Piece 1: It can move to horizontally or vertically adjacent cell, if the cell doesn’t contain a piece of same color.

enter image description here

Piece 2: It can move to horizontally adjacent cell or can move two steps forward, if the cell doesn’t contain a piece of same color (except the piece itself).

enter image description here

This type of piece can move to its own position if its in the second last row of the grid and going downward or if its in the second row of the grid and going upward.

enter image description here

Piece 3: It can move two step diagonally in the forward direction, if the cell doesn’t contain a piece of same color (except the piece itself).

enter image description here enter image description here

This type of piece can move to its own position if its in the second last row of the grid and going downward or if its in the second row of the grid and going upward.

enter image description here

Players take turns involving moves of pieces as mentioned above and can captures opponent’s piece by jumping on or over opponent’s pieces.

Note: Forward direction for first player is downward and for second player is upward.

If a piece (except piece 1) is moving downward and touches the last row, its direction will change i.e. now it will move upward.

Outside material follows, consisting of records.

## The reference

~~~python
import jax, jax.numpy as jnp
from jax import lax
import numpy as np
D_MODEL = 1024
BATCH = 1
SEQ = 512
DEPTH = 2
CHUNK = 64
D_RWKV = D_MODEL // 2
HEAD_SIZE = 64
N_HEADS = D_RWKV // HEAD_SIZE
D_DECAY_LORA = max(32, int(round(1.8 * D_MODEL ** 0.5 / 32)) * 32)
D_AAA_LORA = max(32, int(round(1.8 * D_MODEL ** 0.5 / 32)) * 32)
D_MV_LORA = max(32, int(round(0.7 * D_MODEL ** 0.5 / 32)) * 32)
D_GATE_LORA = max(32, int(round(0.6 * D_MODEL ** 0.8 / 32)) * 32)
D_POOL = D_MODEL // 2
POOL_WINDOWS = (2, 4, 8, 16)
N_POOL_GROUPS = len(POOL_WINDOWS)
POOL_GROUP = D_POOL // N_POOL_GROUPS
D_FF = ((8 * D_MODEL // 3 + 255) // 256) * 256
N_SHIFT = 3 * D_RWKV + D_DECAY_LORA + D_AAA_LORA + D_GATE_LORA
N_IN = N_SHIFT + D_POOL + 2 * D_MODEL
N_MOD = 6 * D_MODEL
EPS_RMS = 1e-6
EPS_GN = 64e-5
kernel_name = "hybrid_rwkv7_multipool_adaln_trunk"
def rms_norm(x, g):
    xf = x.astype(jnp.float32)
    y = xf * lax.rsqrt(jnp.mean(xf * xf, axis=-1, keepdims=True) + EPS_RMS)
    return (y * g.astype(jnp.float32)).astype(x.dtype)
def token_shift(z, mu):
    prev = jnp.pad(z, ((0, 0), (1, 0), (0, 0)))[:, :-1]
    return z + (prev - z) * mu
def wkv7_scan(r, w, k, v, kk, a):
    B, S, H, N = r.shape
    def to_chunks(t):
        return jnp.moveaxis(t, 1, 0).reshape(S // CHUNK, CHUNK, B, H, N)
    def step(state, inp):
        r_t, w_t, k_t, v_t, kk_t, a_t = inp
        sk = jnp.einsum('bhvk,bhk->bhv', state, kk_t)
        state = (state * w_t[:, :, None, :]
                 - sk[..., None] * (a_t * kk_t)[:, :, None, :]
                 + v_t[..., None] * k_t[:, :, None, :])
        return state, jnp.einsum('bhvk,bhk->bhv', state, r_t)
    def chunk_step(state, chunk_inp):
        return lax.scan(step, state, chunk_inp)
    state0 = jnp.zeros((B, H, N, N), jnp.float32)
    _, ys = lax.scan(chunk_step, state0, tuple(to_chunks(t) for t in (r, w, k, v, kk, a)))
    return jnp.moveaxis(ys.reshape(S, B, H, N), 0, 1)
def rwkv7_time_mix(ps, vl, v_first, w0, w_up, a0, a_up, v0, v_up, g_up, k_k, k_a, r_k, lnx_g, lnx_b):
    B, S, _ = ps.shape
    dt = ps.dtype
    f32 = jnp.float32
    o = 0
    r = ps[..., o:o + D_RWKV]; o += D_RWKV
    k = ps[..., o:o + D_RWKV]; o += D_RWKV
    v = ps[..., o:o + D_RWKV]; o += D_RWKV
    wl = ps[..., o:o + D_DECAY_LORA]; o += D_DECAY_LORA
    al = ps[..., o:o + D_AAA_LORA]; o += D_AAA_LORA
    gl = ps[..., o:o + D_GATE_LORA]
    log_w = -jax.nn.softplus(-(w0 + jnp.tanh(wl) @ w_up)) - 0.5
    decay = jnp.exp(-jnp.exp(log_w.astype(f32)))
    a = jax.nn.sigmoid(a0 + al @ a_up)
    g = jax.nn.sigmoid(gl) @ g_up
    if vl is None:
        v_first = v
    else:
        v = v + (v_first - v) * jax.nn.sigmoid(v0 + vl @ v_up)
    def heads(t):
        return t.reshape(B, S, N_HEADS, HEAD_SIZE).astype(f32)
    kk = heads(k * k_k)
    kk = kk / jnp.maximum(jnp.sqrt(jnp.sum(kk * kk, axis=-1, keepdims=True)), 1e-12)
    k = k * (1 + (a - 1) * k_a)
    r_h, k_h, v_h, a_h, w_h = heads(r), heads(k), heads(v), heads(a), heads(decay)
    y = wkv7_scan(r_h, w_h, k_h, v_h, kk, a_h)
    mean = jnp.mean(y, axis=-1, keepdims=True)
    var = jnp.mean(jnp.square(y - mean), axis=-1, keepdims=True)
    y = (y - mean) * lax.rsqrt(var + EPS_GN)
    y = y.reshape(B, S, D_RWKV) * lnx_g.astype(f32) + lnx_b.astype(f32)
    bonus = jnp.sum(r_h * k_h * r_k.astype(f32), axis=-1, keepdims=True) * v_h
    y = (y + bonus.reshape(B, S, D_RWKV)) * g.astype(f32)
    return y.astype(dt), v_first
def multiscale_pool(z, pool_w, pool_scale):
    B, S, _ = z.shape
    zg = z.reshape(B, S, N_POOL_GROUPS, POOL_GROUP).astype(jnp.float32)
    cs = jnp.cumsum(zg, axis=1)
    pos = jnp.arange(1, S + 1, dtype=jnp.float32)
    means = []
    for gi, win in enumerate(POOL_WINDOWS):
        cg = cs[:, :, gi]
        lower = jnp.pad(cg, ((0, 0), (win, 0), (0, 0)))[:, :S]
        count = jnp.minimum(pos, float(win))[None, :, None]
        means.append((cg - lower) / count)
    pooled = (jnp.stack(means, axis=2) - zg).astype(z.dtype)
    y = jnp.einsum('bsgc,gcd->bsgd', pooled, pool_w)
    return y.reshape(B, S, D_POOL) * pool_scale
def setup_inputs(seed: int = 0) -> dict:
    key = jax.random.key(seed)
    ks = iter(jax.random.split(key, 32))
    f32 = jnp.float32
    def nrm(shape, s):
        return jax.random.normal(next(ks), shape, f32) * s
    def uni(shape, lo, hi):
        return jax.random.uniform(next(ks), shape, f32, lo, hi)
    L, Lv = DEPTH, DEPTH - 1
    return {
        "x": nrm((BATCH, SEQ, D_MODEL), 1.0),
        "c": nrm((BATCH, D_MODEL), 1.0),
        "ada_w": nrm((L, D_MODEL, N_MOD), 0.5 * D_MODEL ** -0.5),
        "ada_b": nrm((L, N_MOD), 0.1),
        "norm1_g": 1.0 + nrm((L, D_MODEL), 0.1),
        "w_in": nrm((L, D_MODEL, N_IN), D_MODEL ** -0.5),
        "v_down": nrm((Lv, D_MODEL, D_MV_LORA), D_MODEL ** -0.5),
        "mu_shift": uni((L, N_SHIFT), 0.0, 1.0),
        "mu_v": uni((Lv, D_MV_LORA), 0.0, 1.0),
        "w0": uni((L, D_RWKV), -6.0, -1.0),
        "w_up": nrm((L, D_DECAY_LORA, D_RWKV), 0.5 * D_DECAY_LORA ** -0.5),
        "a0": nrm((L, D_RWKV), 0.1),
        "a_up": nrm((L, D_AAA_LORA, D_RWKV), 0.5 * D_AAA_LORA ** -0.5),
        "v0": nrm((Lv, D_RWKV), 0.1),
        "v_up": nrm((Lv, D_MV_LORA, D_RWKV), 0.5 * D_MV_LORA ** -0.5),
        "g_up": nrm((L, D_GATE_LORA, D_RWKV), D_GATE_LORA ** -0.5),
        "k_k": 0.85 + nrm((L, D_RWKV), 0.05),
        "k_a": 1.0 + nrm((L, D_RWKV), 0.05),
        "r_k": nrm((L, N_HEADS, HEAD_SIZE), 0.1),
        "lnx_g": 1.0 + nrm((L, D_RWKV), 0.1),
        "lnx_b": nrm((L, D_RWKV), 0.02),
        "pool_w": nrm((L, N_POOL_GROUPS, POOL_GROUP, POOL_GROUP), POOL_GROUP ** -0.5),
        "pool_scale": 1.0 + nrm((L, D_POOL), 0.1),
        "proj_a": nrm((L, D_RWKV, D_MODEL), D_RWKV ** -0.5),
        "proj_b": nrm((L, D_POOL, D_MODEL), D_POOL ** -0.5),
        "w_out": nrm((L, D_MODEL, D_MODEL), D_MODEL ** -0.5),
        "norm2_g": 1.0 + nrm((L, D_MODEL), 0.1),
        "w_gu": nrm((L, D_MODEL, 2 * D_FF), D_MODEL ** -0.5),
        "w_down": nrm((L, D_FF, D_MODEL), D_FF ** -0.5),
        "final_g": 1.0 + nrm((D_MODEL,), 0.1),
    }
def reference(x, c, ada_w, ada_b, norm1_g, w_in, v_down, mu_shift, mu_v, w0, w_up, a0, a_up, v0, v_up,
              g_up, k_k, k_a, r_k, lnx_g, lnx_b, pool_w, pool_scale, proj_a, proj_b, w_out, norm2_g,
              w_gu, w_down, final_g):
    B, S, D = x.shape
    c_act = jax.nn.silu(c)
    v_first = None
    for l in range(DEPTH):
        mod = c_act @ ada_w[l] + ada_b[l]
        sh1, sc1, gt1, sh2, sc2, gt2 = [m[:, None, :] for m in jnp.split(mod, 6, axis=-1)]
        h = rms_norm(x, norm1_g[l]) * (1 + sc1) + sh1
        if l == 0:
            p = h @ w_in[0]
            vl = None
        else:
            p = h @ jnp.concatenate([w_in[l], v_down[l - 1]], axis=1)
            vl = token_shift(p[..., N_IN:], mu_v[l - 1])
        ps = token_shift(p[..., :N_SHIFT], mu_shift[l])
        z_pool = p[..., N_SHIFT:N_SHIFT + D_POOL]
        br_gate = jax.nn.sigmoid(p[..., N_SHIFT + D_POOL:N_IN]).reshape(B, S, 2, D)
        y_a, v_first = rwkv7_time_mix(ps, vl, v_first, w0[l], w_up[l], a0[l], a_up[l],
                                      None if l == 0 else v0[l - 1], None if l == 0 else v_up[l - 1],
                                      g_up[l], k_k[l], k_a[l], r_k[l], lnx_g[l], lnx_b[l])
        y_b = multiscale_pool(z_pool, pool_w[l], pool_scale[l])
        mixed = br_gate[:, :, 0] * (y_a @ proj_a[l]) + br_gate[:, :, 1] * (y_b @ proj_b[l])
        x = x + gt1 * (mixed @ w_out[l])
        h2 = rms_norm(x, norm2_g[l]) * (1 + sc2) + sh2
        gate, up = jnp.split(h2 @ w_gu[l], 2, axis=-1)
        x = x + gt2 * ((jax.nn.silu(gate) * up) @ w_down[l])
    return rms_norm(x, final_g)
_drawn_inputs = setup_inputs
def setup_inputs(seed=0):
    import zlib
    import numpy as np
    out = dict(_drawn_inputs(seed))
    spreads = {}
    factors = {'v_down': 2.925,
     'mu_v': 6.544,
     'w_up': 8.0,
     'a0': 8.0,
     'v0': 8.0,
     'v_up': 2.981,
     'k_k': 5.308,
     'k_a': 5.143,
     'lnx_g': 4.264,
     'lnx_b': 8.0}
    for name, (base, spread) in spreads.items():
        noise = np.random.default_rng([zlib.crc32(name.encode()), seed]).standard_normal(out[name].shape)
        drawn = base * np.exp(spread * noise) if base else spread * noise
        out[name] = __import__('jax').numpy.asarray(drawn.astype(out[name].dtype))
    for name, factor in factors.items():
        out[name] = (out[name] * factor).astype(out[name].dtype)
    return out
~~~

Similarly, once if a piece (except piece 1) is moving upward and touches the first row, its direction will change i.e. now it will move downward.

Rules:

  • Player can only move according to the moves mentioned above.
  • A player may not move an opponent’s piece.
  • A player can captures opponent’s piece by jumping on or over opponent pieces.

The game will end after 100 moves ( 50 moves for each player ) or when any of the players don’t have any move left. At the end of the game the player with majority of pieces will win.

We will play it on an 10X4 grid. The top left of the grid is [0,0] and the bottom right is [9,3].

Input:
The input will be a 10X4 matrix consisting only of 0,1or2. Next line will contain an integer denoting the total number of moves till the current state of the board. Next line contains an integer – 1 or 2 which is your player id.

In the given matrix, top-left is [0,0] and bottom-right is [9,3]. The y-coordinate increases from left to right, and x-coordinate increases from top to bottom.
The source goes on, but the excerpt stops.